'''

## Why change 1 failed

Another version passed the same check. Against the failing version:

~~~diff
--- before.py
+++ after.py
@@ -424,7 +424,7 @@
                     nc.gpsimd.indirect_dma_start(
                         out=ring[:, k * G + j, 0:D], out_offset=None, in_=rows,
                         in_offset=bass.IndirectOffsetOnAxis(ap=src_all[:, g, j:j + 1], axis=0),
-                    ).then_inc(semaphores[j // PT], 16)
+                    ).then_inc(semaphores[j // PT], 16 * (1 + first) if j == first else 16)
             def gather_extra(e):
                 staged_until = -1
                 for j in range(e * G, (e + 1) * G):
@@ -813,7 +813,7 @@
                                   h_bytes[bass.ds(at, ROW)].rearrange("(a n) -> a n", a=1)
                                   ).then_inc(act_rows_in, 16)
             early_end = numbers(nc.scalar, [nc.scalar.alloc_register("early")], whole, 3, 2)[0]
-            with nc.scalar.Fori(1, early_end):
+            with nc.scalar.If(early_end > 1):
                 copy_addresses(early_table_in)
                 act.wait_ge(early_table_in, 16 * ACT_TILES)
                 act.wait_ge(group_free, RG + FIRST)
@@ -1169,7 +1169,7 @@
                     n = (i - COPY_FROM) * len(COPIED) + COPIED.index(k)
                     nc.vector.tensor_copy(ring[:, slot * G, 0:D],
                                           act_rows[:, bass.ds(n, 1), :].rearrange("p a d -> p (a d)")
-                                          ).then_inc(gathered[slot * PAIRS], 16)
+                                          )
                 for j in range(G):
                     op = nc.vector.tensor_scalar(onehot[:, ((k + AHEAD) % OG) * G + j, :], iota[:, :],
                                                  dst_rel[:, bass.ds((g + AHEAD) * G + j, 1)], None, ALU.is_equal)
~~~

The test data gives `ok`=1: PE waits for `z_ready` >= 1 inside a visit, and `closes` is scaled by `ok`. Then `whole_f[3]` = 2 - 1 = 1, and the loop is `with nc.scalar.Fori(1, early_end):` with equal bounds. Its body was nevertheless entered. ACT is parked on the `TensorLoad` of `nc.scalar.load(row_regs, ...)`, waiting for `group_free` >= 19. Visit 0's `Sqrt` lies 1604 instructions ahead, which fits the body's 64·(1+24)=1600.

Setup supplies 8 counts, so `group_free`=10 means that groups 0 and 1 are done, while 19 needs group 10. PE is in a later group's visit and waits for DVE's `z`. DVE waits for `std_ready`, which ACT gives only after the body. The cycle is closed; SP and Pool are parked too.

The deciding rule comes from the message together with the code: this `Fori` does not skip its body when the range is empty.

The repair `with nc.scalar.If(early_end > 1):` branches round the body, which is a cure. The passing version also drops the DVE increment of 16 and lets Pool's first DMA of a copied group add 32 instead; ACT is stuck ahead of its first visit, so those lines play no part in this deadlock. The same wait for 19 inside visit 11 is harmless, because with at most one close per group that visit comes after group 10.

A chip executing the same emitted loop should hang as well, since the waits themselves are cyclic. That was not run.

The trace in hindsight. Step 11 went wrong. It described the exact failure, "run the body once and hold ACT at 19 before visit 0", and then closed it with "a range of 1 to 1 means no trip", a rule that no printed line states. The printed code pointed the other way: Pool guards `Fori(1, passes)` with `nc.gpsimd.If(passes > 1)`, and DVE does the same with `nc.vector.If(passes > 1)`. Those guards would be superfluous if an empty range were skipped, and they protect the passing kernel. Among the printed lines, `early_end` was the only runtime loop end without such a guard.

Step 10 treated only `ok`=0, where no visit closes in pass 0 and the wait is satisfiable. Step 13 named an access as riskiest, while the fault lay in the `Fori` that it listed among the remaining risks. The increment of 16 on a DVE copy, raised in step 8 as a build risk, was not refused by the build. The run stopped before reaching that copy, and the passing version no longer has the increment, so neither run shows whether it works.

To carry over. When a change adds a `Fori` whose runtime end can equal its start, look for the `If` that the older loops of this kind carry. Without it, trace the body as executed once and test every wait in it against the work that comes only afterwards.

'''

=== Task to complete ===
From the entries above, give again exactly the lines running from the line with "The test data" to the line with "The deciding rule"; include both of those lines.

=== Written solution ===
The test data gives `ok`=1: PE waits for `z_ready` >= 1 inside a visit, and `closes` is scaled by `ok`. Then `whole_f[3]` = 2 - 1 = 1, and the loop is `with nc.scalar.Fori(1, early_end):` with equal bounds. Its body was nevertheless entered. ACT is parked on the `TensorLoad` of `nc.scalar.load(row_regs, ...)`, waiting for `group_free` >= 19. Visit 0's `Sqrt` lies 1604 instructions ahead, which fits the body's 64·(1+24)=1600.

Setup supplies 8 counts, so `group_free`=10 means that groups 0 and 1 are done, while 19 needs group 10. PE is in a later group's visit and waits for DVE's `z`. DVE waits for `std_ready`, which ACT gives only after the body. The cycle is closed; SP and Pool are parked too.

The deciding rule comes from the message together with the code: this `Fori` does not skip its body when the range is empty.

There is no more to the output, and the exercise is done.